Ich komme ins blöde Grienen. Möglicherweise würde es diesem armen Bengel, elf, zwölf Jahre alt vielleicht, in abge­wetzter, völlig eingedreckter, ehemals gelber, kurzer Hose, der da grade etwas aus dem Müll zieht, eine gewisse Freude bereiten, wenn ich ihm sagte, dass er im früheren Leben ein Maharadscha war.

 

‚Ein Maharadscha? Ich?‘

 

‚Ja! Du! Du warst im früheren Leben ein Maharadscha, tja, nur leider ein sehr grausamer, ein ungerechter Tyrann, der nun zur Strafe hier auf der Müllhalde leben muss, in deiner Inkarnation. Vorher war er Wurm, Ratte, Schwein.

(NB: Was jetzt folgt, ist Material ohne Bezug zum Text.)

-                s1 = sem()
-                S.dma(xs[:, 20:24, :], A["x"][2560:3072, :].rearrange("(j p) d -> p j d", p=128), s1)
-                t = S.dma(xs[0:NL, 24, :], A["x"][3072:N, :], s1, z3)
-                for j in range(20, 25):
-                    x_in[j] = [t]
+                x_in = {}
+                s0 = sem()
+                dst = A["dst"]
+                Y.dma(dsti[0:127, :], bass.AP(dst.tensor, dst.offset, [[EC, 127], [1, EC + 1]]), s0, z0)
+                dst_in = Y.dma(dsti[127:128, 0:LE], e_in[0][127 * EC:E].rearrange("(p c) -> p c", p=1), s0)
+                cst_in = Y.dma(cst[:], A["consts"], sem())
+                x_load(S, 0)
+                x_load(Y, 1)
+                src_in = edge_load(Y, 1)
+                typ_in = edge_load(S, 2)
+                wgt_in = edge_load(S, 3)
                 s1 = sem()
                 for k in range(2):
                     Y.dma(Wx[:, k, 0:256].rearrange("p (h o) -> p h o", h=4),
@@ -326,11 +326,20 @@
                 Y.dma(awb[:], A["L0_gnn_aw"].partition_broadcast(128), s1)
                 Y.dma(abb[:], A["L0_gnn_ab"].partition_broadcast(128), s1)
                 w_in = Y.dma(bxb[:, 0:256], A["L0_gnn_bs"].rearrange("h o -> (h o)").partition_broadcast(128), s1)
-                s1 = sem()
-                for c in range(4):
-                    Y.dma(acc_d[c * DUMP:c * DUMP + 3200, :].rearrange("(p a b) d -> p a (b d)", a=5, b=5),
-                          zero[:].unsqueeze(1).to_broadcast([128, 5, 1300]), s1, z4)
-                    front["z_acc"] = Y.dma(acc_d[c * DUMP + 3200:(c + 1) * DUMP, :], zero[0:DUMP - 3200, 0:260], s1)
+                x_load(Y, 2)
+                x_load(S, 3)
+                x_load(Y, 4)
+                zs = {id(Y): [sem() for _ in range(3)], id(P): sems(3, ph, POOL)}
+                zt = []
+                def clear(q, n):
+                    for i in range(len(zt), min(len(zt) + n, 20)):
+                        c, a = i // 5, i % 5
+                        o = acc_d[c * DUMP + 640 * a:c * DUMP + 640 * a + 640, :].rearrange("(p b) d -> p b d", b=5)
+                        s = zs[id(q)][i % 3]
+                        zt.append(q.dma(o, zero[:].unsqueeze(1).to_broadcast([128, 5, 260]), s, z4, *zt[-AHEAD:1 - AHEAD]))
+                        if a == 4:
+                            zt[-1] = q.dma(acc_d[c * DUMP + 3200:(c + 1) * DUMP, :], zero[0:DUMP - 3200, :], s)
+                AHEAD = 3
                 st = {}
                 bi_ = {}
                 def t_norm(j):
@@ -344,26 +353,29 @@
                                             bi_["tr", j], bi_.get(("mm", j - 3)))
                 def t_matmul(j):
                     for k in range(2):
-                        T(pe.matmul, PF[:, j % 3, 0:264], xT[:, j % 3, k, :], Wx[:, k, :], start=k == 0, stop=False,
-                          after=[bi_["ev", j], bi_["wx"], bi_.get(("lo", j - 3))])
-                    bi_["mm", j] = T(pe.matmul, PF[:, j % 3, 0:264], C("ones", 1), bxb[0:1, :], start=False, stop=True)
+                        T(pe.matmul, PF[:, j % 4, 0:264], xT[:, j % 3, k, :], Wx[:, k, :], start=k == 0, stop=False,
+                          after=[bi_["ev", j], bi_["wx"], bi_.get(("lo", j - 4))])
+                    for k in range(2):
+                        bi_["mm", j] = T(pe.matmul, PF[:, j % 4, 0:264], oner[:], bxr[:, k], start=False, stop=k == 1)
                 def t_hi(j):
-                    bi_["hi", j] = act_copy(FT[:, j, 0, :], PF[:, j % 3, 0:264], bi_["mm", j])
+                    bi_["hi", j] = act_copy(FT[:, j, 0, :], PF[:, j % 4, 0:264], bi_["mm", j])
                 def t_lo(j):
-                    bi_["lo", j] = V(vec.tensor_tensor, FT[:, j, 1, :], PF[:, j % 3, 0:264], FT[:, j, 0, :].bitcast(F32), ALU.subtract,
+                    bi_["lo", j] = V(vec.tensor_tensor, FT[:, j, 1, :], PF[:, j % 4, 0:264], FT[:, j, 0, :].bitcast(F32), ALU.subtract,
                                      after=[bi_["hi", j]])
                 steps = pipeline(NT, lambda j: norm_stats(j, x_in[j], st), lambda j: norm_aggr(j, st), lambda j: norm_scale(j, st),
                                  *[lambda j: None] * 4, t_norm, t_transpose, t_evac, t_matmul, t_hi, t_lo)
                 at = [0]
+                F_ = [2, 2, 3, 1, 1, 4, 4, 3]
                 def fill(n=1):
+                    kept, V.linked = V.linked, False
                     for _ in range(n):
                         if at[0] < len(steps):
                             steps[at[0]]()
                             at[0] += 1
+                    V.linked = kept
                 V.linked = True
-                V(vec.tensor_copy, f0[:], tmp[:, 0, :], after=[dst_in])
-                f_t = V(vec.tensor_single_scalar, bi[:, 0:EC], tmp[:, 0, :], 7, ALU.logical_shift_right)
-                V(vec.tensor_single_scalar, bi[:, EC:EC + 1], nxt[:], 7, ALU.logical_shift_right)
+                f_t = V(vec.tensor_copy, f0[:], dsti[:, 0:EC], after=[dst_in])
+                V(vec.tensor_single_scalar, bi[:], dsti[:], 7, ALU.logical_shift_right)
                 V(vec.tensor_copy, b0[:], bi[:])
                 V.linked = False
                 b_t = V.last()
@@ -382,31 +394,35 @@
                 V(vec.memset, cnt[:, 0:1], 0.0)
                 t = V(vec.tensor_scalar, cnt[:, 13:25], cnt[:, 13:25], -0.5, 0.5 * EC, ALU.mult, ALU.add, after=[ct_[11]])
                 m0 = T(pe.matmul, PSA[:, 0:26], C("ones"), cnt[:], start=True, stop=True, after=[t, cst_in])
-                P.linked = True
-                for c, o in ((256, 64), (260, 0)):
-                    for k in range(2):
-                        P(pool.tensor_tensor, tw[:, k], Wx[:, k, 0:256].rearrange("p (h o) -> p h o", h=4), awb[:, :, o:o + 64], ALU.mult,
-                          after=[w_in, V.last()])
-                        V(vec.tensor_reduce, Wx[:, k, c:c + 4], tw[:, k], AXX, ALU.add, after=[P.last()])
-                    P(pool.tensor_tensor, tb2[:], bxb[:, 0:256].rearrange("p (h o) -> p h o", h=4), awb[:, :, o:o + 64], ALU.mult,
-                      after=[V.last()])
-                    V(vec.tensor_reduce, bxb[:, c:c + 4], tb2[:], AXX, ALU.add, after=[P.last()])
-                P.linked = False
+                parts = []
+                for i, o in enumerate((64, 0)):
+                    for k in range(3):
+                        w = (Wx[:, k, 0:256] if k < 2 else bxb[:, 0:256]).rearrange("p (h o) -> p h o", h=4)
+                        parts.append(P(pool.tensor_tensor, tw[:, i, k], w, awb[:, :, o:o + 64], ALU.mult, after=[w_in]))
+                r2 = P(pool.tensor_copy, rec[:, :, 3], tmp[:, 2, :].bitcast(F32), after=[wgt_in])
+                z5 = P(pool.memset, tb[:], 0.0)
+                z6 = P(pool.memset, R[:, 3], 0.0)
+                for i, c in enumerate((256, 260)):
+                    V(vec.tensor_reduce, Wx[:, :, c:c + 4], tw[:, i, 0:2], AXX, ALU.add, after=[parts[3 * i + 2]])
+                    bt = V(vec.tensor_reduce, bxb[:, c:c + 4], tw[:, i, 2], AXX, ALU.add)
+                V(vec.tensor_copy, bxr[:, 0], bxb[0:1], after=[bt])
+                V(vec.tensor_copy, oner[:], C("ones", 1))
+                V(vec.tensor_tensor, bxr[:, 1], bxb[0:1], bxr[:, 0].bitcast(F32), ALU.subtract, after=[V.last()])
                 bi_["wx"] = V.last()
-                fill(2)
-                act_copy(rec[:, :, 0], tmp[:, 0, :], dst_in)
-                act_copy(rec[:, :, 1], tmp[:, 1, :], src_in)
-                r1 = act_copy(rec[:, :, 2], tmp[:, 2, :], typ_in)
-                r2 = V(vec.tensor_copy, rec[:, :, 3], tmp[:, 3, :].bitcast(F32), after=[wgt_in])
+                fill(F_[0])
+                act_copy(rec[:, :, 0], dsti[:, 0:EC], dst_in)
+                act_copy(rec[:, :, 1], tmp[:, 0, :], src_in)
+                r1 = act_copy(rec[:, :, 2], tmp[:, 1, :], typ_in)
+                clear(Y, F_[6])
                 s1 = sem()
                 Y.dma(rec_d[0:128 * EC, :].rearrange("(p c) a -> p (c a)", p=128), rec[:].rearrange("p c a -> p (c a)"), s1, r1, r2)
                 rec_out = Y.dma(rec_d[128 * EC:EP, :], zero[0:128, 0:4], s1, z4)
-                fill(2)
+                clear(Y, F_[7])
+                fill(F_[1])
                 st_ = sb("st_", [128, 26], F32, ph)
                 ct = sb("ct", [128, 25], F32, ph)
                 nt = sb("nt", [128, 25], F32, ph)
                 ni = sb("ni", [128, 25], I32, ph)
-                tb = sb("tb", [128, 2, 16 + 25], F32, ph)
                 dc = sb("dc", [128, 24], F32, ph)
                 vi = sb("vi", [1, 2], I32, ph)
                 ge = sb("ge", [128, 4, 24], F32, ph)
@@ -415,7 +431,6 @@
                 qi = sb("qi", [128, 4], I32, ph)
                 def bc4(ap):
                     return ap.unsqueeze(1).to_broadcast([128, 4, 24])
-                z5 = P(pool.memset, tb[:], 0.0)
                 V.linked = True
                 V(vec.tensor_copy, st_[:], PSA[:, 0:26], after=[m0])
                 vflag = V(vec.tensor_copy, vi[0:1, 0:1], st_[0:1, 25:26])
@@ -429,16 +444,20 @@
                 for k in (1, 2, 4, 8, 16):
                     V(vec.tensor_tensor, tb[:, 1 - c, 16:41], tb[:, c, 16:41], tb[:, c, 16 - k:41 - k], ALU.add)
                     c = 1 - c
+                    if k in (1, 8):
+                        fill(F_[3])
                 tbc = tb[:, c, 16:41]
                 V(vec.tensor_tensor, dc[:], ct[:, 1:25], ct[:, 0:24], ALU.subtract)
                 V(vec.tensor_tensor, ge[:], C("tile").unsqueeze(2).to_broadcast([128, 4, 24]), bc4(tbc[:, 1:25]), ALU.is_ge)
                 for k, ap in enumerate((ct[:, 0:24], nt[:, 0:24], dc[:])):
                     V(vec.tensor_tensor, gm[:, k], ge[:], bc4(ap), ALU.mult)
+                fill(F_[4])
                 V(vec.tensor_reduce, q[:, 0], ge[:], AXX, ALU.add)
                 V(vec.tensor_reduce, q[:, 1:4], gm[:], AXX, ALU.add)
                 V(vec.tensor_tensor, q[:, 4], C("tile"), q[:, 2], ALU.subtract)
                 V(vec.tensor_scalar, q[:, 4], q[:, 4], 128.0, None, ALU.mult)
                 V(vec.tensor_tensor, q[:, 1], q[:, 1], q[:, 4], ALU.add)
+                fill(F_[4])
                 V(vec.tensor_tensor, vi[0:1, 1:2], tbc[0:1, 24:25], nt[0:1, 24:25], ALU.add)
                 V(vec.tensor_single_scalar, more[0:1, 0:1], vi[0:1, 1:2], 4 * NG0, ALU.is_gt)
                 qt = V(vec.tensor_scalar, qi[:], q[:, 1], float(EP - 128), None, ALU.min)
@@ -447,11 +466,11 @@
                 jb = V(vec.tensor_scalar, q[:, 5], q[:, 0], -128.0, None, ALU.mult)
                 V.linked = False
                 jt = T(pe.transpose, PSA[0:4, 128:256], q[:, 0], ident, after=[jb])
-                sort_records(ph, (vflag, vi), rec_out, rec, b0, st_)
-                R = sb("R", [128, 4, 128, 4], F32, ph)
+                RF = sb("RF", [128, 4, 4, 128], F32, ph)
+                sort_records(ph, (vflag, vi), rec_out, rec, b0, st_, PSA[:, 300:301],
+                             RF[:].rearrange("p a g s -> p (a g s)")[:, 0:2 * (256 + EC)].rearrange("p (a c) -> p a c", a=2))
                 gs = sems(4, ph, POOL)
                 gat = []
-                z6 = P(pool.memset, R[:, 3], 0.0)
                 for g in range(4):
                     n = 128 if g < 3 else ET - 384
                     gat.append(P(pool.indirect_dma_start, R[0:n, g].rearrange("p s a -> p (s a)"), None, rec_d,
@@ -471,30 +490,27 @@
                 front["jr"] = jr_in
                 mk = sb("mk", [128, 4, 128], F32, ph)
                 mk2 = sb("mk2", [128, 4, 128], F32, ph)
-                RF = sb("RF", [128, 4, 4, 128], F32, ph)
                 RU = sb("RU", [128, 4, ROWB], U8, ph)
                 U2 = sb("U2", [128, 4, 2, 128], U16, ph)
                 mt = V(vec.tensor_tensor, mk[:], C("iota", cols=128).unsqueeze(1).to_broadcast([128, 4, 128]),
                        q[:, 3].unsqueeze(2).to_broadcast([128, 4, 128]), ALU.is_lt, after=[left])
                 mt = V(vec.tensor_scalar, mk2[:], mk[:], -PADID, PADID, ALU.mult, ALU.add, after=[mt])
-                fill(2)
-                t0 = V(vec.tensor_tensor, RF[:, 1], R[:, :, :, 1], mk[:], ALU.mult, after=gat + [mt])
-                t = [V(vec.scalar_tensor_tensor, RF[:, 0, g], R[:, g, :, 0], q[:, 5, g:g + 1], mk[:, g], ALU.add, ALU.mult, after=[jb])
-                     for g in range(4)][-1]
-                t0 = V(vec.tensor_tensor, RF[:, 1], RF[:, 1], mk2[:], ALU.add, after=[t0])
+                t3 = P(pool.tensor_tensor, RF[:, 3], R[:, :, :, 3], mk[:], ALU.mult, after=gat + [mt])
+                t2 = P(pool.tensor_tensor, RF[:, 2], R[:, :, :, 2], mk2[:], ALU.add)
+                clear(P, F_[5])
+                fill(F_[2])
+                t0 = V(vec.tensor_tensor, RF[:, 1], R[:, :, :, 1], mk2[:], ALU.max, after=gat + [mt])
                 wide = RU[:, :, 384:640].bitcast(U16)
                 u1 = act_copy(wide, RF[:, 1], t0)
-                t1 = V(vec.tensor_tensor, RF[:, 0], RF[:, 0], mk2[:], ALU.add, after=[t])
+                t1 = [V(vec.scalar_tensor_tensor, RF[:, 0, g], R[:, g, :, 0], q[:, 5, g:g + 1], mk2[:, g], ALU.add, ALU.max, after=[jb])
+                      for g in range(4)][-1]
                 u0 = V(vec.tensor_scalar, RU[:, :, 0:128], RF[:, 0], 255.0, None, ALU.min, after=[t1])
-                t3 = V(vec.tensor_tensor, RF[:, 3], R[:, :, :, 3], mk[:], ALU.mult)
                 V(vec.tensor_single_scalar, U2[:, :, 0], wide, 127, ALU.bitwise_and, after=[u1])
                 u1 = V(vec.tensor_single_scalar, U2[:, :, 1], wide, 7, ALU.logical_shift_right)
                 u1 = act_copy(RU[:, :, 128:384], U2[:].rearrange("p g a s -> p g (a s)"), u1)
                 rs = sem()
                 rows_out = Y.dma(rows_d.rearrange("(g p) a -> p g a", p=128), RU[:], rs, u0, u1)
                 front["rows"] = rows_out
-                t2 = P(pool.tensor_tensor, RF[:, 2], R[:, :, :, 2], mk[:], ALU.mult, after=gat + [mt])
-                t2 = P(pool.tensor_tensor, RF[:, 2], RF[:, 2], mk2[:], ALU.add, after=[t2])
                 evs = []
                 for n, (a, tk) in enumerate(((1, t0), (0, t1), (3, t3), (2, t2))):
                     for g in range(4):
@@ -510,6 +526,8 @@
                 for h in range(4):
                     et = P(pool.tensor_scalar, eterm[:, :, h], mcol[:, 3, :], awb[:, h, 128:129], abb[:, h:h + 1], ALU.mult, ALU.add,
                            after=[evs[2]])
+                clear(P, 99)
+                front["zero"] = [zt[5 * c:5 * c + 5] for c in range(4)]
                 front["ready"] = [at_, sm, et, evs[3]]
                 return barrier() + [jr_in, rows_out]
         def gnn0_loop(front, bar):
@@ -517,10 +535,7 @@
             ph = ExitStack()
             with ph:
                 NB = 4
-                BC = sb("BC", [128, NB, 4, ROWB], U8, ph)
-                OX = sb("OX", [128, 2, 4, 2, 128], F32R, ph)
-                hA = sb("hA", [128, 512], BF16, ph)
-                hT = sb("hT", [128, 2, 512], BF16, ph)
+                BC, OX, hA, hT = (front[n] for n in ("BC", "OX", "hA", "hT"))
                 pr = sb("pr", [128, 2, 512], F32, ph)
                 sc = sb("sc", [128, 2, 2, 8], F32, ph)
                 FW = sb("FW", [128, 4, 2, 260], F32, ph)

Du bist sein vierter Avatar!‘

 

Vielleicht würde er lachen. Vielleicht würde er zur Mutter lau­fen und laut rufen: ‚Mutter! Mutter, weißt du, was dieser Marsmensch mir grade mitteilte? Er sagt, er wüsste, wer ich früher war! Ein Maharadscha, ein grausamer!‘

 

„Was ist mit dir, musst du kotzen?“ Champ stößt mich an. „Du siehst ja elend aus.“

 

„Champ, was sollen wir tun?“, stammel ich, froh, dass er mit mir zusammen einige Schritte hierher herunterlief.

 

Es dampft, es riecht, es quatscht, es matscht, wir stehen auf kei­nem festen Grund. Trotzdem sind wir immer noch viel zu weit weg, um mit irgendjemandem zu reden. Das Gelände ist riesig, ein großes Tal unendlicher Hölle.

 

„Meinst du, wir sollten noch näher ran, weiter hineingehen, um ihnen klar zu sagen, dass wir sie wahrgenommen haben und von ihnen erzählen werden?“ Ich schaue zu Champ, er schaut in die Hölle. „Champ, meinst du, dass wir irgendetwas sagen kön­nen, was einen Funken Hoffnung birgt und ihnen irgendwie et­was Mut macht?“

 

Champ sagt gar nichts. Champ winkt einem kleinen Jungen zu, der sich den Fetzen Hose runtergezogen hat und in die Morgen­sonne Dünnschiss scheißt. Der Junge winkt zurück und lächelt.

 

„Oh, mein Gott!“, fährt es unwillkürlich aus meinem Mund, „die­ses Lächeln …“

 

Ach, Shiva, Boom Shanka Shiva, es ist ja dein Spiel. Und grad noch dachte ich, im Angesicht dieses Irrsinns auch endlich das Brüllen Kalis, deiner Gegenspielerin, zu verstehen. Kali ist nicht böse. Die Verhältnisse sind es. Sie ist ihr Spiegelbild und ihr Schrei geht so: ‚Ich bin es leid, so leid, dieses Leid!‘ Kali ist die Göttin der im Elend Leidenden, sie bietet ihnen Befreiung an: Durch Akzeptanz des Grauens gibt es Erlösung, und das sogar vom Kreislauf der Wieder­geburten. Kommt und geht auf in Kalis Schrei und mit ihm im Nichts des ewigen Hintergrundrauschens des Universums! – Doch nun das: dieses Lächeln des Knaben. Kali lächelt nicht. Es muss etwas ande­res sein. 

 

Es macht mich hilflos. Hilflos lasse ich die Hilflosen zurück. Helpless, helpless, helpless, Baby can you hear me now? Vollkom­mene Hilflosigkeit, ich habe sie gesehen, und wenn ich das Lied je singen muss, werde ich an das Lächeln des Knaben denken, es wird ein Zaubertrank voll Süße sein. Lieblich wie das Lächeln eines indischen Gottes von morgen. Caspar, male das, du hattest doch recht!